通常、人々が白亜紀の恐竜について考えるとき、たいてい思い浮かべるのは北米の恐竜だ。しかし、「『ティラノサウルスやトリケラトプス、ハドロサウルスたちの動物相』は、北米とアジアに特有だったのではと思います」とモルナー氏。氏はかつてオーストラリアのクイーンズランド博物館を拠点にしており、同国で最も有名な恐竜のムッタブラサウルスが1981年に発見されたときも関わっていた。
対照的に、南半球の恐竜の動物相は構成が大きく異なっていた。そして今では、南米(当時のゴンドワナ西部)とオーストラリア間の違いもはっきりしつつあるとモルナー氏は言う。
「南米との明らかな違いの1つは、オーストラリアは小型鳥脚類が豊富かつ多様だという点です」
多様な種に進化した鳥脚類
ライトニング・リッジには小型の鳥脚類が最大で3種いたことが化石の断片から明らかになったと、ベル氏らのチームは論文で報告している。また、別の4種がビクトリア州から見つかっている。
北米では、トリケラトプスやハドロサウルスといった植物食恐竜が暮らす中で、テスケロサウルスのような小型の鳥脚類は生態系での大きな地位を獲得することはなかったようだ。しかし、トリケラトプスやハドロサウルスの仲間は、オーストラリアにはいなかった。
「ですから、ここでは小型鳥脚類は好きなだけ自由に植物を食べることができ、多様な種に進化していったのです」とベル氏は考えている。
アルゼンチンにあるリオ・ネグロ国立大学で植物食恐竜を専門に研究するペネロペ・クルサド=カバレロ氏は、「白亜紀の南米、南極大陸、オーストラリアにいた2足歩行の小型植物食恐竜たちのつながり、移動、関係などを解明するのに、今回の発見が役立ちそうです」と評価する。

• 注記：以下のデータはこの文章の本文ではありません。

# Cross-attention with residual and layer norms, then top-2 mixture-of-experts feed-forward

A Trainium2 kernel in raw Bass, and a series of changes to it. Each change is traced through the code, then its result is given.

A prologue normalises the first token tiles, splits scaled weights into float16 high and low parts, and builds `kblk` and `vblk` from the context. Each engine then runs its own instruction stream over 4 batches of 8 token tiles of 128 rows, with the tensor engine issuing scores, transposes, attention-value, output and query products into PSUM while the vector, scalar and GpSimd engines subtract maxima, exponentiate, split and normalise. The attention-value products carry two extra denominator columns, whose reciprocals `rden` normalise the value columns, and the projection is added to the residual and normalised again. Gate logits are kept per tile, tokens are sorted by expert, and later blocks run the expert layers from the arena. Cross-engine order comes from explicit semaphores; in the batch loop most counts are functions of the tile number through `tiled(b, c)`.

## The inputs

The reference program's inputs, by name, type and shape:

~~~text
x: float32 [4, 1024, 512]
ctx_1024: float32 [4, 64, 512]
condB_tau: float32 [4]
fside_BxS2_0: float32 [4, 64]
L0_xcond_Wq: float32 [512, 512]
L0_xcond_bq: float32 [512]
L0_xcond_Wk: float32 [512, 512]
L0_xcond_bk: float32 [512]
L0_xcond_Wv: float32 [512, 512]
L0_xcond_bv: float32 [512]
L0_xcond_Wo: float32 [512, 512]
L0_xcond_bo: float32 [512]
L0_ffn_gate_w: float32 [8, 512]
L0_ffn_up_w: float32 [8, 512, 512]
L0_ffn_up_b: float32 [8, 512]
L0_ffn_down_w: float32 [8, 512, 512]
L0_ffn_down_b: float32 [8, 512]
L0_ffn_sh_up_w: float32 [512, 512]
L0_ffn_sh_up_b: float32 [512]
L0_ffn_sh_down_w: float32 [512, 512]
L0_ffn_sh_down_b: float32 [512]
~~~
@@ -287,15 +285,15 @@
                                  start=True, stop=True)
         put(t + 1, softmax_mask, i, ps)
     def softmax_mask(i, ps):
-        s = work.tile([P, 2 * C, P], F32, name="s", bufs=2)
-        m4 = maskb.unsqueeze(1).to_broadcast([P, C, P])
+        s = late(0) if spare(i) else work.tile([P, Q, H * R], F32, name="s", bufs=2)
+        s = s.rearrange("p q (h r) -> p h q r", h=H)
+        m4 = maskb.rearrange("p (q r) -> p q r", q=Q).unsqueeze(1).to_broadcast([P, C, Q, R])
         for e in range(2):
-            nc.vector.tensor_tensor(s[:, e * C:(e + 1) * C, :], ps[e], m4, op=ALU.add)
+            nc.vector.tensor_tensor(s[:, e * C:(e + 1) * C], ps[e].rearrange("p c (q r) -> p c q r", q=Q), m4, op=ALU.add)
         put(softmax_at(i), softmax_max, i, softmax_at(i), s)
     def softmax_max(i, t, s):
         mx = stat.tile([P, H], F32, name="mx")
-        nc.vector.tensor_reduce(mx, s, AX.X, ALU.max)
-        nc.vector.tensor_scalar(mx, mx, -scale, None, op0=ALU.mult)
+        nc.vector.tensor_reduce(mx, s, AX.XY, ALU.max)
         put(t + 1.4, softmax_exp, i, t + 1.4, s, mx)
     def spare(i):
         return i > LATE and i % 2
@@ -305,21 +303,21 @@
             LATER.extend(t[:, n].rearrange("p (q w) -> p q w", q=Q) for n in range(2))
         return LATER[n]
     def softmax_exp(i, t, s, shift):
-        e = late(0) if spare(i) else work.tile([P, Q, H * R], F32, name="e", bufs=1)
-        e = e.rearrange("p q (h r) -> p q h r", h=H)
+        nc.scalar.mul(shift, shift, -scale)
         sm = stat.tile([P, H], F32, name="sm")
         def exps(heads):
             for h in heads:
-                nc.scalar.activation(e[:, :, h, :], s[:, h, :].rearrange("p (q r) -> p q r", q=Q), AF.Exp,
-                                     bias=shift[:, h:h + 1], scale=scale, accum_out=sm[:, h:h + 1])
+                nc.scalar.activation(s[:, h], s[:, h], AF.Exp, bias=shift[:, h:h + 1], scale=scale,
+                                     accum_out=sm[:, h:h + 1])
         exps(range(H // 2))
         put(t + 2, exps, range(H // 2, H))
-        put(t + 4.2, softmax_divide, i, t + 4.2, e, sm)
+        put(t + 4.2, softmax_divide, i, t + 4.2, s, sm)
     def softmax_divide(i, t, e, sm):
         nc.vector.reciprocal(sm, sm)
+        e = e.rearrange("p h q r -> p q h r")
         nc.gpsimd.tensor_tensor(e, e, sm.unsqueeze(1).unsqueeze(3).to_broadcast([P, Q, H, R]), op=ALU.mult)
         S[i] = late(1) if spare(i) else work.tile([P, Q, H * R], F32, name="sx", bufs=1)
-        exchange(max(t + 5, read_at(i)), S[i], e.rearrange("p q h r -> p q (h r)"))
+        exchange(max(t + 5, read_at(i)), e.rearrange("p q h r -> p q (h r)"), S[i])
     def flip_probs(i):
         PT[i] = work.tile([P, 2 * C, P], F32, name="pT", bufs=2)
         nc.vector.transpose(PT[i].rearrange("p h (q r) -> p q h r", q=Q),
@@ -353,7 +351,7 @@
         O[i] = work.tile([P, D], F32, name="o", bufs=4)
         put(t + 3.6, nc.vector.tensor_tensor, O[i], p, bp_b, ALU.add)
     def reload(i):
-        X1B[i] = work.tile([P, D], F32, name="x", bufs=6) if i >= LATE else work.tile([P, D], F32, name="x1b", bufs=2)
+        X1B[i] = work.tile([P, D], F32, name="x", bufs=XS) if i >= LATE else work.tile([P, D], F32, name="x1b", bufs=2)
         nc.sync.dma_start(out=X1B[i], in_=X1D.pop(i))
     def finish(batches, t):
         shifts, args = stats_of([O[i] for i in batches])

かつてゴンドワナを構成していた今日の大陸は、当時すでに分裂し始めていた。一方、クルサド=カバレロ氏のチームは近縁な鳥脚類の化石を南極大陸とアルゼンチンで発見していることから、「白亜紀の間、少なくとも断続的に、これらの大陸を結ぶ陸の橋があったはずだということになります」と話す。「南米の動物相が南極大陸を通ってオーストラリアに移り住み、そこでオーストラリアの鳥脚類が生まれたのでしょうか? それとも、その逆なのでしょうか?」
こうした知識の空白を埋めるのに、新しい化石が役立つかもしれない。今もベル氏らのチームは、オパール化したいくつもの標本に取り組んでいる。数年後には新種として記載されそうだ。